The Aspen Seminar And The Value of Self-Reflection

August 14, 2018

Azul Cimerman Sariego, an MBA student at Saïd Business School, looks back on a seminar run by the Aspen Institute and how learning to lett her guard down is helping her grow as a leader.

My main objective for studying the MBA was to give myself the opportunity to benefit from a time of self-reflection and introspection. As counterintuitive as it may seem, coping with the fast pace of an MBA programme makes the real you, your strengths and your weaknesses come to the surface. I do not underestimate the impact that my MBA classmates had on my self-reflection. Over the course of the last year, I was deeply inspired by my classmates’ strong morals, sense of service and advocacy and in awe at the sense of self that sustained them operating relentlessly towards these values. I was perhaps not vocal enough about pointing out such admirable traits to each of them over the course of the year, but I can confidently say that I can think of at least one amazing thing about each one of my MBA classmates. The conversations that I had with them, often within the context of formal dinners in Oxford’s awe-inspiring dining halls, were moments of enlightenment and learning that I feel so fortunate to have experienced. 

Self-introspection rose to a new level for me when I was invited to take part in Oxford’s inaugural Aspen Leadership Seminar, organised by Oxford Saïd. Aspen seminars are built on the premise that we cannot lead others without knowing how to lead ourselves and that good societies are built from good leadership which in turn requires the solid self-awareness of those who lead. As a School with a very diverse population and an emphasis on business that does well whilst doing good, Oxford Saïd seemed like the perfect environment for this dialogue. It was also the first offering of our school to the member schools of the Global Network for Advanced Management, which Oxford joined recently. 

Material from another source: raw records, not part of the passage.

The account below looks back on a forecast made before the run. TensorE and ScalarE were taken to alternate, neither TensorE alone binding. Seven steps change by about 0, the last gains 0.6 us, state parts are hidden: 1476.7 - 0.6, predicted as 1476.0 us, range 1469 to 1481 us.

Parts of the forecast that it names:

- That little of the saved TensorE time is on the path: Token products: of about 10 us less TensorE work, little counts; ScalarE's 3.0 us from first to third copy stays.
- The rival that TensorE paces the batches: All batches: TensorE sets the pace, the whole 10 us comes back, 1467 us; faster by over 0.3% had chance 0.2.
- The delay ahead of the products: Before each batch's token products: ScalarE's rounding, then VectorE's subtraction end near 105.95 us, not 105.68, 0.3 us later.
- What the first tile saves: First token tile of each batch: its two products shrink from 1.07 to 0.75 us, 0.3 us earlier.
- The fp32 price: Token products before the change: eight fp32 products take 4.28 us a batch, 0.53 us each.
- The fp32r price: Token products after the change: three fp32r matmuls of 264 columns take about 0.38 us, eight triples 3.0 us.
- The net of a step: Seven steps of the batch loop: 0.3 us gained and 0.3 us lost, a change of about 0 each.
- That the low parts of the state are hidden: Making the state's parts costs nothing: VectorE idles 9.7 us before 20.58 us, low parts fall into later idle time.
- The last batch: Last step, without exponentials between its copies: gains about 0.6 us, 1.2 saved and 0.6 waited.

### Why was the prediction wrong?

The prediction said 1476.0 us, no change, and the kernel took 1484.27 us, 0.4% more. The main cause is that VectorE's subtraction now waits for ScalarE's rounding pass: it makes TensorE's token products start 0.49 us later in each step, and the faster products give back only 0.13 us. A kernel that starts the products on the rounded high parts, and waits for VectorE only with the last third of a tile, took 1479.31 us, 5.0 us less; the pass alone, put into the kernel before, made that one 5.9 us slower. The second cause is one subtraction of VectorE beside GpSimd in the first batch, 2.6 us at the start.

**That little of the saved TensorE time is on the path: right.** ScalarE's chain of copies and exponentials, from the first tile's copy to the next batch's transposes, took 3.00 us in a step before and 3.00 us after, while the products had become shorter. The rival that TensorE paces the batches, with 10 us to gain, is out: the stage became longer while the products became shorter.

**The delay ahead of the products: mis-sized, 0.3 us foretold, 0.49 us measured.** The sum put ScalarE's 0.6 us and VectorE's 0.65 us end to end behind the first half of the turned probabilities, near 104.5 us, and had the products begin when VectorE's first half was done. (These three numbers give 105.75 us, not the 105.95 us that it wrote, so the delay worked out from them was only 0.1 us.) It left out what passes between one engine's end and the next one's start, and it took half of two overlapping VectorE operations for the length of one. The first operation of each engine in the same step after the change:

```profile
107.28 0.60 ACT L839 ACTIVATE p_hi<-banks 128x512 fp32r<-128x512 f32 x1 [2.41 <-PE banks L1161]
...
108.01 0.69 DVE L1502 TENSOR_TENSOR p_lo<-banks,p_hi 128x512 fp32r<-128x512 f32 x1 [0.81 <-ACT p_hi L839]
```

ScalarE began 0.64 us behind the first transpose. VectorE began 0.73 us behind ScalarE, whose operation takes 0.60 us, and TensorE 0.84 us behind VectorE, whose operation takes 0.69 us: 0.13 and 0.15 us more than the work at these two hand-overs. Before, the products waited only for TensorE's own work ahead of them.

I approached the preparation for the Aspen seminar with a mixture of excitement and suspicion. Aspen seminars are text-based discussions, in Socratic style with an intimate group of diverse people. In preparation, we were given readers with texts with authors as wide ranging as Chekhov, Aristotle and Mukerjee. The variety of topics made me wonder what to expect and how this would all tie up as a 20-person discussion. We were told to not be daunted by the complexity of the texts and to enjoy the journey of discovery. The diversity of the authors and writing styles was a breath of fresh air after a year immersed in Harvard Business School cases, whilst the common themes of authors as wide ranging as Plato to Le Guin proved to me that self-reflection is a deeply intrinsic endeavour of the curious human mind. 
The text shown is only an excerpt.